Записки жандармского штаб-офицера эпохи Николая I
Шрифт:
Часов в 9 утром приехал к Трескину. Большая прихожая полна служебного люда: два казацких и два полицейских офицера, казаки, да два дежурных чиновника. Тишина. Вхожу в большое зало — три печи и пять дверей. У глухой стены на раз [и навсегда] назначенных местах стоят чиновники с бумагами; оставшиеся пустые места около печек подходящие занимали; по-видимому, каждый имел назначенное ему место. Тишина во всем доме совершенная, кажется, ни один чиновник не пошевелил ногой. Я вошел и сел около окна и столика. Не мог не заметить, что на меня значительно поглядывали чиновники; я полагал, что им в диковинку чужой человек, да еще моряк. После узнал — их изумляла моя дерзость, что я сел. Вошел молодчина кавалерист, это — комендант Цейдлер с рапортом, осмотрелся и сел около меня. После я узнал, что комендант осмелился первый раз сесть у Трескина и, вероятно, ему неловко было стоять, когда сидит юноша. Более часу мы сидели и очень тихо говорили, а чиновники продолжали стоять, каменные. Заметил я, что комендант не сводит глаз с маленькой двери. Растворилась эта маленькая дверь, комендант быстро вскочил, а я загляделся, да и было на что: представьте себе, в отворенную дверь выдвигают
— А ты уже сел?
— С дороги, ваше превосходительство.
— Где ты учился?
— У дьячка на медные деньги (думаю: видишь мундир).
— Сколько у тебя денег?
— Императорское третное в кармане [141] .

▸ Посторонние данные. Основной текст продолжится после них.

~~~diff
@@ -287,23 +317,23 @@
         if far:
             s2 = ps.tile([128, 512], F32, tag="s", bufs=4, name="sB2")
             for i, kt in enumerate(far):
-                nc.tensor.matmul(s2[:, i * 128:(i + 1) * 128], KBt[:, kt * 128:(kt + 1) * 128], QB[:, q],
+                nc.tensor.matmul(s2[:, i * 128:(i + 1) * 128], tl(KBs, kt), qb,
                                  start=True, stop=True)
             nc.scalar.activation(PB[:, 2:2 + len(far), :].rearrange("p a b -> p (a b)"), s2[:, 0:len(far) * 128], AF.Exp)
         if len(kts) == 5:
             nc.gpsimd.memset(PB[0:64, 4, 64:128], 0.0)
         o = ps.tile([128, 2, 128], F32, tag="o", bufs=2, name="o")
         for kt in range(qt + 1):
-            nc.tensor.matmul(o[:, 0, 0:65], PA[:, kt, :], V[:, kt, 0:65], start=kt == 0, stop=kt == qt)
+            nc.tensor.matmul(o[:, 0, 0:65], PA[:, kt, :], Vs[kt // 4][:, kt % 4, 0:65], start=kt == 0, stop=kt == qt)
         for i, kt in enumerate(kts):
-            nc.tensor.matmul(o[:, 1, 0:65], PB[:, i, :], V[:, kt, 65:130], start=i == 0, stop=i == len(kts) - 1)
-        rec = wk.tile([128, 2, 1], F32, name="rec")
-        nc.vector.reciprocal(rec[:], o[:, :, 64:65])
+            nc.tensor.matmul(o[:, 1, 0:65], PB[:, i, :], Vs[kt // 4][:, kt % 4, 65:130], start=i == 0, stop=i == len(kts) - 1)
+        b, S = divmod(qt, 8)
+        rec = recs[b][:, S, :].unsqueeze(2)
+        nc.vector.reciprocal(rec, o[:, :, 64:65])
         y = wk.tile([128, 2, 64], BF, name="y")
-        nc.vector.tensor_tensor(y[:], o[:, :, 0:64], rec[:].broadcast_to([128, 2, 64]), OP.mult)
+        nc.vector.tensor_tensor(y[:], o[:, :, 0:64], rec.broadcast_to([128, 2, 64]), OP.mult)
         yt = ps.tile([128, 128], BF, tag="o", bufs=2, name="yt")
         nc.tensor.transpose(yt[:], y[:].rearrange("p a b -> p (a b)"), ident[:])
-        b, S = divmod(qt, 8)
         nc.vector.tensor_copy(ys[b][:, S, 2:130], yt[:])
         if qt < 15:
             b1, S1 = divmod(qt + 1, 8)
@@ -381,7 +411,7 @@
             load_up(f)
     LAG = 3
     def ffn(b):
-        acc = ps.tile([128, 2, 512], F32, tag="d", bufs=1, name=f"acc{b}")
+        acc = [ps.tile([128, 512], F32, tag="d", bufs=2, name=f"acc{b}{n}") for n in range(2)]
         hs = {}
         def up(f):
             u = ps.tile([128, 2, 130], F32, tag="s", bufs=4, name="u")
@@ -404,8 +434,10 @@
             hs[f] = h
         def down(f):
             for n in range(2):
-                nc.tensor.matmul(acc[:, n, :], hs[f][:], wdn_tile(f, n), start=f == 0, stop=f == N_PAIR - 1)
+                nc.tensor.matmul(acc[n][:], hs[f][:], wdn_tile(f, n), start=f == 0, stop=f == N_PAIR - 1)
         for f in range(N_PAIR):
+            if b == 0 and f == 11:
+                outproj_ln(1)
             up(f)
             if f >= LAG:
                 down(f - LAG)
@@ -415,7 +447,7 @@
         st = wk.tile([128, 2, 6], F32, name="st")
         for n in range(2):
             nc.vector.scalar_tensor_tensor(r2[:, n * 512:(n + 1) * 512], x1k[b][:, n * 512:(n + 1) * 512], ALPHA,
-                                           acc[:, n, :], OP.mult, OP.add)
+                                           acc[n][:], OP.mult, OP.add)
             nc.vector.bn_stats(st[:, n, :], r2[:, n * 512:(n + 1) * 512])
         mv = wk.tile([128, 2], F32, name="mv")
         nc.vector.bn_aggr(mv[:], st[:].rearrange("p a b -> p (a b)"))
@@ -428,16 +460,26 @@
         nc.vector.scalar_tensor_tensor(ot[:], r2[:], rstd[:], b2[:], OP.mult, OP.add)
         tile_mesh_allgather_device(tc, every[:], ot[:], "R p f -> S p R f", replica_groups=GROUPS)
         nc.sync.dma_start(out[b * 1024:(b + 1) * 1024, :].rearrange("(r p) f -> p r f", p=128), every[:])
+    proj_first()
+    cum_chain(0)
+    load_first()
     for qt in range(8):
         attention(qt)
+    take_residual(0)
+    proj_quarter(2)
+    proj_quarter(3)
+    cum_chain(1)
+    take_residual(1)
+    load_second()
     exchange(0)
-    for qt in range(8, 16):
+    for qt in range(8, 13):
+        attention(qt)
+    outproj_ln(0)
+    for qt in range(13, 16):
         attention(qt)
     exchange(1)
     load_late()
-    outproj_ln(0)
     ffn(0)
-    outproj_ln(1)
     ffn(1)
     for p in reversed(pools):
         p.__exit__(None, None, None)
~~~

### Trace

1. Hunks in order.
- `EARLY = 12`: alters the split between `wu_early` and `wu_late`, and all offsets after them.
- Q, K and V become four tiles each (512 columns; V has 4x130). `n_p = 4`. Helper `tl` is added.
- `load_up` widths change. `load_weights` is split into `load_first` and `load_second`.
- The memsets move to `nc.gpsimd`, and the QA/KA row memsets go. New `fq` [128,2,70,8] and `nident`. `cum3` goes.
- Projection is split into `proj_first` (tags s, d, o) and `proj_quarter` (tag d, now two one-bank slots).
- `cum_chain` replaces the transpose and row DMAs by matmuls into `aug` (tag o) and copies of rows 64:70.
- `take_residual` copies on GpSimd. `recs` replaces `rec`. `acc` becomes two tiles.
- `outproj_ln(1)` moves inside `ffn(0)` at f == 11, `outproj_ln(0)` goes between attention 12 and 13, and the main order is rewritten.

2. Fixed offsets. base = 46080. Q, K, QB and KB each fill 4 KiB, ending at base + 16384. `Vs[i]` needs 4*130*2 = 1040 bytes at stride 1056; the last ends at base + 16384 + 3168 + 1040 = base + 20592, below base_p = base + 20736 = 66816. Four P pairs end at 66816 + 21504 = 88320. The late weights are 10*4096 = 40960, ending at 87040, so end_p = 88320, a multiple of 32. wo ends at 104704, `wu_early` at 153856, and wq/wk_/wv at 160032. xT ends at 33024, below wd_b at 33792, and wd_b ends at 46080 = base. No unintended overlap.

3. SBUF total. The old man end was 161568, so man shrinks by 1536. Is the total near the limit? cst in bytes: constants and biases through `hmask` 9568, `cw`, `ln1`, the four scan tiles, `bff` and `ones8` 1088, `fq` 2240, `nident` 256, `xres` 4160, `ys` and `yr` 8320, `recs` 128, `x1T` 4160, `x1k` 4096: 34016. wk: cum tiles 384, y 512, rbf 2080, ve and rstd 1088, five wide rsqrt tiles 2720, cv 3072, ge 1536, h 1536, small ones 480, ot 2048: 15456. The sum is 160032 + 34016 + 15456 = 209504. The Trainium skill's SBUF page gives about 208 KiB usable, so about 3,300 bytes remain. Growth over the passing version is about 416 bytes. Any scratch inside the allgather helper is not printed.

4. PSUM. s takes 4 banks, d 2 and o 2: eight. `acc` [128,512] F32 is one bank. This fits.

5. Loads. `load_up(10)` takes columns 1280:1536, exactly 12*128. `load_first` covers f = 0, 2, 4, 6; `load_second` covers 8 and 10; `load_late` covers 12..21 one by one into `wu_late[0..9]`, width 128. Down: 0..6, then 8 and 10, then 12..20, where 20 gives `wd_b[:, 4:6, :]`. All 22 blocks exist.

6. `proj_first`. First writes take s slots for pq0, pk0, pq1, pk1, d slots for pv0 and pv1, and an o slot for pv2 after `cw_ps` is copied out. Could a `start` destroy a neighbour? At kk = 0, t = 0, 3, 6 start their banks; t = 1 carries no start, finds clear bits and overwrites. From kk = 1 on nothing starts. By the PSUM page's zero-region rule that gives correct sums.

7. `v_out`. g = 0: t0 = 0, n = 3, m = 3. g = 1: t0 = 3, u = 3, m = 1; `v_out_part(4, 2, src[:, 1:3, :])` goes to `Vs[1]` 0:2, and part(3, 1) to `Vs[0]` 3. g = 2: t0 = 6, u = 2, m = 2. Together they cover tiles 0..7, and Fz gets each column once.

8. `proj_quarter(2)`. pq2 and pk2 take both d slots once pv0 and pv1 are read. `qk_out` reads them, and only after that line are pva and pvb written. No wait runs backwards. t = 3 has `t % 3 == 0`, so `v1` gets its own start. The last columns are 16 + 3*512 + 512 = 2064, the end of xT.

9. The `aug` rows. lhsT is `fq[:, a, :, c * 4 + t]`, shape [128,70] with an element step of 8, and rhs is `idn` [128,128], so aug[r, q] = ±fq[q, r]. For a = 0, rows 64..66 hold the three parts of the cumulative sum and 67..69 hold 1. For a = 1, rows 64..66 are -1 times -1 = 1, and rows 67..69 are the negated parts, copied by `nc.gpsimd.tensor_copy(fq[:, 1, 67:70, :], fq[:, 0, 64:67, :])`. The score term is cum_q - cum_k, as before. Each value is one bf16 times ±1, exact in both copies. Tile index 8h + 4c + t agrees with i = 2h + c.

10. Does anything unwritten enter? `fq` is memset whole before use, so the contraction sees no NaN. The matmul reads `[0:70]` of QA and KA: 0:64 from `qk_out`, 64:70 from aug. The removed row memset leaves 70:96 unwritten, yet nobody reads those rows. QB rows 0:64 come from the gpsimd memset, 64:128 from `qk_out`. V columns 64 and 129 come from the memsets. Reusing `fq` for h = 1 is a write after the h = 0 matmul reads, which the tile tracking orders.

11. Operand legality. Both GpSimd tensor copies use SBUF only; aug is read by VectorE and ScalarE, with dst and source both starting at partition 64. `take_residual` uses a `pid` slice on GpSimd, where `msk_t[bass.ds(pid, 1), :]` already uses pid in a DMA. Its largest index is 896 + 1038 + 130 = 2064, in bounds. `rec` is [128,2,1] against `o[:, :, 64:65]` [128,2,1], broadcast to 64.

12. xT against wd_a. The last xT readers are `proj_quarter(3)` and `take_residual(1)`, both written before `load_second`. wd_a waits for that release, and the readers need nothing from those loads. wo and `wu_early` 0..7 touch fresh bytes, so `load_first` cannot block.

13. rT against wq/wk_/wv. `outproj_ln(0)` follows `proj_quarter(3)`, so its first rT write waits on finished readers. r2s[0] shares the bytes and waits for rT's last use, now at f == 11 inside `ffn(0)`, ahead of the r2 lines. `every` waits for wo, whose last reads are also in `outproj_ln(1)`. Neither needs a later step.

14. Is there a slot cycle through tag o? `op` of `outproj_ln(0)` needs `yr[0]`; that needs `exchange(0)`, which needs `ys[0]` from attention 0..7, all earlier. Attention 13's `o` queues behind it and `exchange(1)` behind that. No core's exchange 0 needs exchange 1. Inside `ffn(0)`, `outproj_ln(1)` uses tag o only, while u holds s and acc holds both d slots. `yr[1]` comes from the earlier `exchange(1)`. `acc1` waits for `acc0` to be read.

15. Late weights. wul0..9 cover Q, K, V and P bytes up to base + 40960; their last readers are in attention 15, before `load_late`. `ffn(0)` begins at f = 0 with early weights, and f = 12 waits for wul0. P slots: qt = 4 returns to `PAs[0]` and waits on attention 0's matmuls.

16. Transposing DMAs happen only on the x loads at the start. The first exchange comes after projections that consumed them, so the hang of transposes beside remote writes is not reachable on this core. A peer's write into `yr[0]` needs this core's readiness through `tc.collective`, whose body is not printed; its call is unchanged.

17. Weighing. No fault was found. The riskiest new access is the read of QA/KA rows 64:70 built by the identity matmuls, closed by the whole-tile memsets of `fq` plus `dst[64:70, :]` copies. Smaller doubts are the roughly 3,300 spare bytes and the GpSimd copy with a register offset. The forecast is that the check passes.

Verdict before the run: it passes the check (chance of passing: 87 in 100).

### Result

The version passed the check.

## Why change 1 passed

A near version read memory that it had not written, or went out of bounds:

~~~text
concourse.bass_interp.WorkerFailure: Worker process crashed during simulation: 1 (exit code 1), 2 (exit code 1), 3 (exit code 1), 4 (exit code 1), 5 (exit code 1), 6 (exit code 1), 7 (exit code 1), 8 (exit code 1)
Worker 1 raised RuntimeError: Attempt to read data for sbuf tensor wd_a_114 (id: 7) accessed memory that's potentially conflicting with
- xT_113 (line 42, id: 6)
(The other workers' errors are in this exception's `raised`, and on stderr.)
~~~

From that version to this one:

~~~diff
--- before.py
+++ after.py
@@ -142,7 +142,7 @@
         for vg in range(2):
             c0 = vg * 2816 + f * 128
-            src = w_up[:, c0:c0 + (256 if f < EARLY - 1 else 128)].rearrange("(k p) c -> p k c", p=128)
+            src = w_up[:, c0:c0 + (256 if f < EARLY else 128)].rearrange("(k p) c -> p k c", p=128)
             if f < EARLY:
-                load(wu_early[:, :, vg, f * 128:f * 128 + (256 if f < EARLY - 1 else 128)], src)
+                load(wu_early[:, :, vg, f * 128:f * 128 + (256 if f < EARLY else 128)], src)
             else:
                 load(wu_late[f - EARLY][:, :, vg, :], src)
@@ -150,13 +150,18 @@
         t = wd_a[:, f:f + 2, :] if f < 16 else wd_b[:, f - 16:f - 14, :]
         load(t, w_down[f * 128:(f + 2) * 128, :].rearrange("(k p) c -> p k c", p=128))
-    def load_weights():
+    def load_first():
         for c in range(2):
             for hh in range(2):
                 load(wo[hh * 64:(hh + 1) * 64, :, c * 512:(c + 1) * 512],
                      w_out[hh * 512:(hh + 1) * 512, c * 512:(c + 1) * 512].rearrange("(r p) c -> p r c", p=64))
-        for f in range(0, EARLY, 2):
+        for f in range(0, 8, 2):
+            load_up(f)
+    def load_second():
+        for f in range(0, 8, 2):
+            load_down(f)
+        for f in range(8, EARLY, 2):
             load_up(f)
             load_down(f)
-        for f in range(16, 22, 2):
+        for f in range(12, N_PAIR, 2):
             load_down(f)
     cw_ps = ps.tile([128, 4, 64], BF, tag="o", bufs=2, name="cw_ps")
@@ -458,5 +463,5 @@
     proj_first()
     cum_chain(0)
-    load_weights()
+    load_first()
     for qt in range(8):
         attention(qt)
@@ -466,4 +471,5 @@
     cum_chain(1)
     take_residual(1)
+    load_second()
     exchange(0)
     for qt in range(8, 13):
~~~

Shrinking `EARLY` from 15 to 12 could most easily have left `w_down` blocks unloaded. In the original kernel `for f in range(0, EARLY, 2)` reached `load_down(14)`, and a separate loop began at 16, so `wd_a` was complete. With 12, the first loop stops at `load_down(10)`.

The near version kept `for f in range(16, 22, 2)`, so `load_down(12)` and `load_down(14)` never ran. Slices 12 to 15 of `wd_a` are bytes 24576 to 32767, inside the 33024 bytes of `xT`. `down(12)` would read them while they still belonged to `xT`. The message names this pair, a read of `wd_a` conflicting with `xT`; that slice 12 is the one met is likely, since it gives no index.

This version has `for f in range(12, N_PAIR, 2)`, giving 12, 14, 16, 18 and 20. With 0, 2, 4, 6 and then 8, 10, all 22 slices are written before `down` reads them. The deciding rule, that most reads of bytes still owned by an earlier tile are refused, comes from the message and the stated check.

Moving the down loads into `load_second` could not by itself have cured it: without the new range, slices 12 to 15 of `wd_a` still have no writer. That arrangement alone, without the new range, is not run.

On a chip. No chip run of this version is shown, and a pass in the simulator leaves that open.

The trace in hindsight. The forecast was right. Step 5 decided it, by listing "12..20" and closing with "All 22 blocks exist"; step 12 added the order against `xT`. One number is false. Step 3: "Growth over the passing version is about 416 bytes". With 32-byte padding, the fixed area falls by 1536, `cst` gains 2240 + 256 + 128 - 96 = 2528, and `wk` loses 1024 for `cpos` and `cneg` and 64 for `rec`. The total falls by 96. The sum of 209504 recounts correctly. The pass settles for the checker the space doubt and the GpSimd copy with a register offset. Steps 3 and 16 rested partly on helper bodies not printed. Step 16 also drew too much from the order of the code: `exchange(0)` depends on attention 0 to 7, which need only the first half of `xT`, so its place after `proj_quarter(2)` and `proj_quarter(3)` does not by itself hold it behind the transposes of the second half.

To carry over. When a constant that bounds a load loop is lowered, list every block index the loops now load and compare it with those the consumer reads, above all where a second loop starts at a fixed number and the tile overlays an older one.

Трескин взял меня за руку и вывел на средину залы; держит и говорит:
— Невелика птичка, да носок остер!
— К вашим услугам, ваше превосходительство.
— Сколько у тебя душ?
— Одна своя, но прекрасная, имею честь рекомендовать.
141
Императорское третное в кармане — т. е. треть годового жалованья (в то время жалованье часто выплачивалось по третям года).
Трескин обернулся к чиновнику и сказал: «Отведи его к детям».
В одну из дверей я пошел за чиновником; он передал меня лакею, который и привел меня к детям. Кажется, помню: три взрослых девицы: Юлия — совершенный монгол, София — китайка, хоть на картинку чайного ящика: маленькая, нежная, с мягкими движениями, с прекрасной кожей и китайскими глазками. Третья (не помню имени) — русская. Каждая из них сидела за пяльцами. Я поклонился, а они и не взглянули; я осмотрел их работы — молчат. Одна уронила клубок, я бросился поднимать, а по-кадетски соразмерил стукнуться головой. «Как это вежливо!» — «Вам не должно было беспокоиться, моя обязанность служить вам». — «Не нужны ваши услуги». Думаю, врете, девчаты. Хвалю работы — молчат. Критикую — молчат. Русская пошла в комод, смотрю — три перегородки ящика полнешеньки конфект. Я быстро и обеими руками схватил по полной горсти; русская закричала: «Это что? Разбойник!» Сестры вскочили — за мной, я на софу, на стол — в дверях молча стоит сам Трескин и смотрит с недоумением. Сестры жалуются на меня, я жалуюсь на девиц и, стоя на столе, ем конфекты. Трескин расхохотался и ушел, а мы помирились и познакомились. Мирно и весело наболтавшись с дочерьми, пошел кланяться отцу; старик любезно приказал мне обедать у него в 2 часа.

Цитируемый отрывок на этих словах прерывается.